20 something

Beauty Lies.


I work in the Beauty Industry. I love it, I'm one of those people you meet who glow when they talk about what they do for a living. I wholly embrace the beauty world.

There has been talk of late of "Fake Case Studies" on PR Week HERE.

British Beauty Blogger, Jane has also shed some light on this in her Periscopes and on her blog, (if you don't read or watch, I suggest that you do).

Loving the industry as much as I do, this makes me really sad. Because has a consumer there is no better feeling than find products that genuinely work for you, that are founded on brilliant research, and a humongous amount of effort from the NPD, Marketing and PR teams. It takes strategic planning from all parties to produce a product and then launching onto the consumer market. To think that brands are skimming their way around this by producing fake reports of how AMAZING a product is, shows that a few of brands get lost in attempting to "keep up with the Jones'" by launching products left right and centre and fighting for share of the market.

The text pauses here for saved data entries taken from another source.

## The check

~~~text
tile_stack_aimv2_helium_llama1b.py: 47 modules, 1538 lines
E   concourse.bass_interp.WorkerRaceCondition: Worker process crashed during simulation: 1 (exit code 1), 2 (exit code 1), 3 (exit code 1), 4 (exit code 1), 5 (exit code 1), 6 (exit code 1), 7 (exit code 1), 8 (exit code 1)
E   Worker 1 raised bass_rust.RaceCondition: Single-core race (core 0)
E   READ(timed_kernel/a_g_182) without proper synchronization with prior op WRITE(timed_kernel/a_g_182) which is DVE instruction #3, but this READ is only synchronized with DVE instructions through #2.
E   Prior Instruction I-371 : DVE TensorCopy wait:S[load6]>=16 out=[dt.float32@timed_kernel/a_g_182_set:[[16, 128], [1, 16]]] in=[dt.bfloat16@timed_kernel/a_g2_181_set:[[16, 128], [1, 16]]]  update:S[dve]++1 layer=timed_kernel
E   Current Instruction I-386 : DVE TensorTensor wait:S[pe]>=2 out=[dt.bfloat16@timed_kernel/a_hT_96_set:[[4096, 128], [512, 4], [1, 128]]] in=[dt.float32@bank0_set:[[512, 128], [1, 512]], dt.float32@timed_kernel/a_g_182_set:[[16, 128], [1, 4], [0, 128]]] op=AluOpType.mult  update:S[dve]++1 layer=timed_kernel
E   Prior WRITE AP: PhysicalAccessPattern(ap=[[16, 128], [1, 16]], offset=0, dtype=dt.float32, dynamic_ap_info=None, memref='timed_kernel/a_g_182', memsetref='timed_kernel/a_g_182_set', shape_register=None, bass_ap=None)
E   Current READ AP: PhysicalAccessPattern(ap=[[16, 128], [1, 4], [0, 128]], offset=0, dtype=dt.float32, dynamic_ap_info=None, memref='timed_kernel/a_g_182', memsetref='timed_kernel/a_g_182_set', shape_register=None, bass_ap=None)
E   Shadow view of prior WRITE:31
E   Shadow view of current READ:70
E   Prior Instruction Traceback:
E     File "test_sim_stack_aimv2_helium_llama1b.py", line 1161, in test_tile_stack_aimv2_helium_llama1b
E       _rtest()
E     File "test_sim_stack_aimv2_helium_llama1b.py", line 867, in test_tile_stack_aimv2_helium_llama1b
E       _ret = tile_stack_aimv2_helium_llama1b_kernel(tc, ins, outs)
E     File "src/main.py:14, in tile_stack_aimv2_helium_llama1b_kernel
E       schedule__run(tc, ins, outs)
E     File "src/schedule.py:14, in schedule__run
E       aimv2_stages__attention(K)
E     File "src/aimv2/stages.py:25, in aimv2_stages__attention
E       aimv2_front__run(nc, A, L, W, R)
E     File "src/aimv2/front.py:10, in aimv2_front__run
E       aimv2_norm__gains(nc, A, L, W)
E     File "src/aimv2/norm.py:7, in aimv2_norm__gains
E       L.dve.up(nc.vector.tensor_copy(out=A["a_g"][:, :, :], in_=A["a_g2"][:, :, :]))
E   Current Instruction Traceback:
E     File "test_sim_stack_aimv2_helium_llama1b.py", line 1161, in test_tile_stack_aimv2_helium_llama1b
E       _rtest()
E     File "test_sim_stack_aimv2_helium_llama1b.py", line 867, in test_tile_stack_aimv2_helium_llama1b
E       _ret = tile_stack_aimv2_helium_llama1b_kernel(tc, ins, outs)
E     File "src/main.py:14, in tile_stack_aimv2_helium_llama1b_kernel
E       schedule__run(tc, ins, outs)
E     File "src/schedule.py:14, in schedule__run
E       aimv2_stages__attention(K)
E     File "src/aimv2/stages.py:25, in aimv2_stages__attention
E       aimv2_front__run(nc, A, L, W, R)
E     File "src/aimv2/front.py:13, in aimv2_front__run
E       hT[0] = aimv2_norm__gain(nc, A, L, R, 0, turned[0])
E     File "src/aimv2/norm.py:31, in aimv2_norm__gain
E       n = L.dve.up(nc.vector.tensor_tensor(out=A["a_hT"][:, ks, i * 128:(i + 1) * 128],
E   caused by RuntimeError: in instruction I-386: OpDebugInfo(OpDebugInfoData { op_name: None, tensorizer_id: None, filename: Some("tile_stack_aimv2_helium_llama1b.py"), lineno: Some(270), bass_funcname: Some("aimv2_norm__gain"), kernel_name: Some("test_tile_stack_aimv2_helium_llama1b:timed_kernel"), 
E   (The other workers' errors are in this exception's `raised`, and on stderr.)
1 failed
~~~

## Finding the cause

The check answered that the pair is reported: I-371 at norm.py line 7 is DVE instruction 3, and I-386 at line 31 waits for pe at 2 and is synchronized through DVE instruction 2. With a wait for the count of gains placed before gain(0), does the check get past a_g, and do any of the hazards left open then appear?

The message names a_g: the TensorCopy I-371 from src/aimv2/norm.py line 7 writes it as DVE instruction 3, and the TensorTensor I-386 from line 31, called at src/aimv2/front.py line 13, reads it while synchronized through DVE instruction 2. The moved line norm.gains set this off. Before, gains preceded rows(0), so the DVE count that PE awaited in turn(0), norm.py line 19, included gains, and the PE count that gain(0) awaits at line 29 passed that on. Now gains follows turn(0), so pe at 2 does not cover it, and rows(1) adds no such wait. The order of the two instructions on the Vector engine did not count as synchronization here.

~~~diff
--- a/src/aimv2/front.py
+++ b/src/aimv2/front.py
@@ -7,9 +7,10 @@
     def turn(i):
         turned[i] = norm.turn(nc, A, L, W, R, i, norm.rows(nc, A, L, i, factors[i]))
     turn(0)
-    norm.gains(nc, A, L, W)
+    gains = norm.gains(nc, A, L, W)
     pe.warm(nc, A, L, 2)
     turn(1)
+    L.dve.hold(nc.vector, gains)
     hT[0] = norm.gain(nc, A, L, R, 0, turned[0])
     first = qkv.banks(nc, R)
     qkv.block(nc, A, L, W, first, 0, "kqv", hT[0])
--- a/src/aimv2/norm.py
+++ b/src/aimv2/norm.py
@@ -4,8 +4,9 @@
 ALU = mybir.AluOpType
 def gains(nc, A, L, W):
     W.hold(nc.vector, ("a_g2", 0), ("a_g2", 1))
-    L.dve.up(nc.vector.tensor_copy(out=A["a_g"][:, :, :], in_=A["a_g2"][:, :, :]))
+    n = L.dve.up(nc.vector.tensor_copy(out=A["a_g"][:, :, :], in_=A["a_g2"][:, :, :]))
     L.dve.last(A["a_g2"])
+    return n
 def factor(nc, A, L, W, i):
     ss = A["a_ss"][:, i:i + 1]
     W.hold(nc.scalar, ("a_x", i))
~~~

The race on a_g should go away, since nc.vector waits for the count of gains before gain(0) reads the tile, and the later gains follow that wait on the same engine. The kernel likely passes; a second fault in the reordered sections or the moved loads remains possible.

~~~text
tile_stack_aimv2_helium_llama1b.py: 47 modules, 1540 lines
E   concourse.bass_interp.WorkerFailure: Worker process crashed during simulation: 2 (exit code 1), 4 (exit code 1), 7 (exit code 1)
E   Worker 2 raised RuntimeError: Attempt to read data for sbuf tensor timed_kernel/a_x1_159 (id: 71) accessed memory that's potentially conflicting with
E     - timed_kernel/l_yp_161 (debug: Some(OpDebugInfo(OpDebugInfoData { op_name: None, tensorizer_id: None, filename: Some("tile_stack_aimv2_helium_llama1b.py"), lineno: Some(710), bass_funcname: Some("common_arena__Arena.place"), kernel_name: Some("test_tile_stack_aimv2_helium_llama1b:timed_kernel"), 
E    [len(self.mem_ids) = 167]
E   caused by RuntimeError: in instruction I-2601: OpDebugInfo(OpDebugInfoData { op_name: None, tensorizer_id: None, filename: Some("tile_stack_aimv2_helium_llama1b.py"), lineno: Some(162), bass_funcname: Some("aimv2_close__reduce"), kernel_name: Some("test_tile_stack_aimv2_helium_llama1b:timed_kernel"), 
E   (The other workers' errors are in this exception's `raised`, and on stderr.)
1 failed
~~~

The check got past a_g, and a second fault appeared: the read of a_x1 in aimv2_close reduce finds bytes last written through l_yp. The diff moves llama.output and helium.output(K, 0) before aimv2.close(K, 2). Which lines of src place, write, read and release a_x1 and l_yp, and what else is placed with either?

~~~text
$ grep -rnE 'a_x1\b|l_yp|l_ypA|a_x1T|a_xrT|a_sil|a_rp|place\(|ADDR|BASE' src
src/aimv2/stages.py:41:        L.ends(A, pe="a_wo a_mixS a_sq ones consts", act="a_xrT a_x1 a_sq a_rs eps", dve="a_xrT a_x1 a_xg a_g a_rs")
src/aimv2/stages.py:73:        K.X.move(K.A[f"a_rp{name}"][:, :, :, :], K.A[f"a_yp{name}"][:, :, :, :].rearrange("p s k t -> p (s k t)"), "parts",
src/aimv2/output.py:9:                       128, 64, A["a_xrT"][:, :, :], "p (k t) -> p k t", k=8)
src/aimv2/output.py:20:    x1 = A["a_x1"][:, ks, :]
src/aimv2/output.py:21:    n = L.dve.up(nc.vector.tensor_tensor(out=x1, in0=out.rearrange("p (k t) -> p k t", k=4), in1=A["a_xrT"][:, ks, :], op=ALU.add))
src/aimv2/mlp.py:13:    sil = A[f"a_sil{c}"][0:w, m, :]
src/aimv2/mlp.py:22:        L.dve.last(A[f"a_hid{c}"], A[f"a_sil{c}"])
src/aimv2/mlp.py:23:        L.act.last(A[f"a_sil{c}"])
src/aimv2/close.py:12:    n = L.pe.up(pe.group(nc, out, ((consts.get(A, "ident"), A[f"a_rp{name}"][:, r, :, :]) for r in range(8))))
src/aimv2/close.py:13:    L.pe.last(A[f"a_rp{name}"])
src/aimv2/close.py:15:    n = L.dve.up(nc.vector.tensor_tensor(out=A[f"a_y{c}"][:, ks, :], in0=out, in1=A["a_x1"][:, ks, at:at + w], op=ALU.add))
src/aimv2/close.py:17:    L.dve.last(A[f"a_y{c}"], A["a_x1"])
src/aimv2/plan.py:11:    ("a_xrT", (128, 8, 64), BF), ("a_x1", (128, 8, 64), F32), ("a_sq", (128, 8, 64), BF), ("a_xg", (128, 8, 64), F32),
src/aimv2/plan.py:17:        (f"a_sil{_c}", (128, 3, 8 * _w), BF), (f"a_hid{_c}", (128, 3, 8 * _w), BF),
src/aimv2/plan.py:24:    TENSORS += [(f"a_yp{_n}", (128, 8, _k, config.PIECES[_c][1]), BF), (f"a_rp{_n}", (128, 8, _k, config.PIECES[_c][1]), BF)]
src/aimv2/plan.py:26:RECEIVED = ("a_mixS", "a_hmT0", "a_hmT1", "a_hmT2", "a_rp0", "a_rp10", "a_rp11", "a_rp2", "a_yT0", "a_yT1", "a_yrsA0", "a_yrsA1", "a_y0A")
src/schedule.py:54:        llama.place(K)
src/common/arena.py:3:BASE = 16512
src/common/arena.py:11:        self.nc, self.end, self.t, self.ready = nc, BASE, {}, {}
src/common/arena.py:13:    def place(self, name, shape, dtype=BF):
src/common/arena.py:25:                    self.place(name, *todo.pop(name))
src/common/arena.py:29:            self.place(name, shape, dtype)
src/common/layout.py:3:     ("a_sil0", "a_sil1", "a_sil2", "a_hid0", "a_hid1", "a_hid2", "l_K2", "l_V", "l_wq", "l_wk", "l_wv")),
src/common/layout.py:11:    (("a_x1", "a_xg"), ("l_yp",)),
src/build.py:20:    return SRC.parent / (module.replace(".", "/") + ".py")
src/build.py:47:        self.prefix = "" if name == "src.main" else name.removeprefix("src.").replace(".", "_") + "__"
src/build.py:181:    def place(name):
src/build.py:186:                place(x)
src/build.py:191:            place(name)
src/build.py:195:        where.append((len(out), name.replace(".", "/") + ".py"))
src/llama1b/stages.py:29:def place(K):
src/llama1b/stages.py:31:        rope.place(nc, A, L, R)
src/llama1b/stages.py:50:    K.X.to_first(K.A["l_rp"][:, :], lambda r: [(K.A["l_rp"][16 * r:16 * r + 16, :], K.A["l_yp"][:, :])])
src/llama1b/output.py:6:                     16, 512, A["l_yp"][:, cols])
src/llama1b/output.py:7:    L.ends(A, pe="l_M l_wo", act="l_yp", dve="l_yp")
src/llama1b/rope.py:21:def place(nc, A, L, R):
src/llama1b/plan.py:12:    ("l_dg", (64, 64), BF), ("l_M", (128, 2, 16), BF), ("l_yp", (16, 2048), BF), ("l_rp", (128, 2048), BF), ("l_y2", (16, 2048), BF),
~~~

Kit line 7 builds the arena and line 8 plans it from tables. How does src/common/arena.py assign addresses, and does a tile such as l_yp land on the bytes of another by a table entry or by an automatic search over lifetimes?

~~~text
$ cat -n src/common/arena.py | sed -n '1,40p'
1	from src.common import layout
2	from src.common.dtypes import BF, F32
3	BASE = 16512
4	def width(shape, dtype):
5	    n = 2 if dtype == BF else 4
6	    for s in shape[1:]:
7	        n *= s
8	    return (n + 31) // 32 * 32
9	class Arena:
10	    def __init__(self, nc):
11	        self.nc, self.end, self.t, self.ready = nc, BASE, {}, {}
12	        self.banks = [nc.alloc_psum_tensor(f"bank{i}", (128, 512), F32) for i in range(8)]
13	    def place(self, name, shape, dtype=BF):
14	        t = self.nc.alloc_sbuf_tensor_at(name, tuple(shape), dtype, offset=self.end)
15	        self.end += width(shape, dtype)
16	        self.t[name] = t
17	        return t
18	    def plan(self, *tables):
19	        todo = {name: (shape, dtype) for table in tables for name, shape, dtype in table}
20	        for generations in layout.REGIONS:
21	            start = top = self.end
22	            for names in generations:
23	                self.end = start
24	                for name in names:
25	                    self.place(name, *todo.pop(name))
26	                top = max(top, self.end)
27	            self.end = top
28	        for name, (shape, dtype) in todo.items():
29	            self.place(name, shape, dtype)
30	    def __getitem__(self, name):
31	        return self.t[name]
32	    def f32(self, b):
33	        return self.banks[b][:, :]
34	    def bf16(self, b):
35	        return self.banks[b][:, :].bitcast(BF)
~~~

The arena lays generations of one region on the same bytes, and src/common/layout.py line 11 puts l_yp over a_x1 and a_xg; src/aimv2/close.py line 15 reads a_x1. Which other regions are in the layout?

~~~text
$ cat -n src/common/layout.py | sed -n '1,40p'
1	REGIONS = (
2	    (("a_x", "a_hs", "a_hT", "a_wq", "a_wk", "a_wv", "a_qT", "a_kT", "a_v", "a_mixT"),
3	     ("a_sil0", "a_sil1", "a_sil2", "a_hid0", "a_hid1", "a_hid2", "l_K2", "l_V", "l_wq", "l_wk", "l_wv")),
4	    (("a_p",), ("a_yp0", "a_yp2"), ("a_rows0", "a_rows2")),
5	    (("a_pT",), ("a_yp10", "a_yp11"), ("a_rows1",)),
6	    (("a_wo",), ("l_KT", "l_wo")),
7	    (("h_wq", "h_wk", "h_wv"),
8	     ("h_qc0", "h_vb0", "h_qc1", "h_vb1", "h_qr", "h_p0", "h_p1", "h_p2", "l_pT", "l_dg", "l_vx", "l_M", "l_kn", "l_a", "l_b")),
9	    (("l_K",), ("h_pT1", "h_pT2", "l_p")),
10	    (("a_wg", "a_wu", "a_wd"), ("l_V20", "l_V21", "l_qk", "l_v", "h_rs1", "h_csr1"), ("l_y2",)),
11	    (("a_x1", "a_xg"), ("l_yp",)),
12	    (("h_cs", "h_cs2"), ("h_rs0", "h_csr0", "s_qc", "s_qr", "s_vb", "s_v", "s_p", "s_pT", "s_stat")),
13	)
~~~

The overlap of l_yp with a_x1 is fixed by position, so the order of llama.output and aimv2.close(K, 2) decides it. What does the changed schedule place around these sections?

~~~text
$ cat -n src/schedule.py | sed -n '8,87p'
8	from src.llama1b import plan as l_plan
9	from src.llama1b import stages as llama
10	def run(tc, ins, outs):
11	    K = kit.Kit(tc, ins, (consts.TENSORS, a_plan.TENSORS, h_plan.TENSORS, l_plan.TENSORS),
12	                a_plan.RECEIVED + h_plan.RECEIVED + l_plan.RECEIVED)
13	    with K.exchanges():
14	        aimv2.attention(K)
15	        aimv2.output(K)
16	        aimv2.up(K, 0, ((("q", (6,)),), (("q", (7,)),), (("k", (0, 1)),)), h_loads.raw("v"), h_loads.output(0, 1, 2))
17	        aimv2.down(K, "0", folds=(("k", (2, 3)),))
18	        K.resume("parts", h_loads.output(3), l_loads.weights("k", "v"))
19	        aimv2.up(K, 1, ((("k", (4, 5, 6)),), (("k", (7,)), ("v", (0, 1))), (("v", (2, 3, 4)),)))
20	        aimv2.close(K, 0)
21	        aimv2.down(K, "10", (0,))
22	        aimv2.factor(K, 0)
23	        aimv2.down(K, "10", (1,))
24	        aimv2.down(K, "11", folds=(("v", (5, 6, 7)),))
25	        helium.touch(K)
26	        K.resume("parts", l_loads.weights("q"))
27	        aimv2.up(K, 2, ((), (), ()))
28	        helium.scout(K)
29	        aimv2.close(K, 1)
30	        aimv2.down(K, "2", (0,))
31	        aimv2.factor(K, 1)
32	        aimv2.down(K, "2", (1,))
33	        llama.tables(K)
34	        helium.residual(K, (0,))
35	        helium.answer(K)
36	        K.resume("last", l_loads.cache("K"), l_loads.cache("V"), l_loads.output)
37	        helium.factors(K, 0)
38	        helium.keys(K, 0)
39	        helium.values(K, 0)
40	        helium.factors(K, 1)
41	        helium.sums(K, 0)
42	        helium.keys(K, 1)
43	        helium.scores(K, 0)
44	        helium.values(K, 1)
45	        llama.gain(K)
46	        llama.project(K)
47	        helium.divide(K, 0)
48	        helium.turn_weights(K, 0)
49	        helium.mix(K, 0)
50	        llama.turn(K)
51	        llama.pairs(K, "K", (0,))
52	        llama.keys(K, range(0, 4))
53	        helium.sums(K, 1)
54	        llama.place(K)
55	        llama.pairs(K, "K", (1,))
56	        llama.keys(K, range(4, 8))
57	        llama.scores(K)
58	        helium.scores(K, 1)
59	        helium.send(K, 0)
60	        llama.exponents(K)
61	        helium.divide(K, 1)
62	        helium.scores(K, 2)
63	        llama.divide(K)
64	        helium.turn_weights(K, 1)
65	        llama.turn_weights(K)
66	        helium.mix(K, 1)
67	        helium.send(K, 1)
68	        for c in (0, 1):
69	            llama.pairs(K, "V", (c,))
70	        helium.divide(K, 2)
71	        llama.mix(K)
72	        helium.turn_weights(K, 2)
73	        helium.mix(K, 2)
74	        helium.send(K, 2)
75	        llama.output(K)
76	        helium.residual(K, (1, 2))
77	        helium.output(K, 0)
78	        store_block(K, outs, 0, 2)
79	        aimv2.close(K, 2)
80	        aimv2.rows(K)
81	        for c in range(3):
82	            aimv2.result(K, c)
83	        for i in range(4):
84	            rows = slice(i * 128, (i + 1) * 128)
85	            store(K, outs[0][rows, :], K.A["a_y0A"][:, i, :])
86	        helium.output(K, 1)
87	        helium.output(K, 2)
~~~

I get to play with products daily, but if I don't like it, I don't lie. If it doesn't work, I don't pretend that it does. Brands invest a lot of money into NPD (New Product Development) and when big brands are launching continuously, it's hard for smaller, niche brands to keep up. I can understand that it puts pressure on the smaller brands to keep up and this can lead it seems, to lying. We all know that marketing talk can be fluffed up a bit to appeal to the masses, but it appears the lines are becoming ever more blurred between using a clever play on words and actually lying and this can only be confusing the consumers more.

Part of my money saving / clearing out operation was using up all the products I've accumulated over the past however many years of being immersed in this industry. I hate to think that some of the products I've bought, or been given where falsely put on the market, or launched without due care and attention. Even products that I've purchased for friends and family. 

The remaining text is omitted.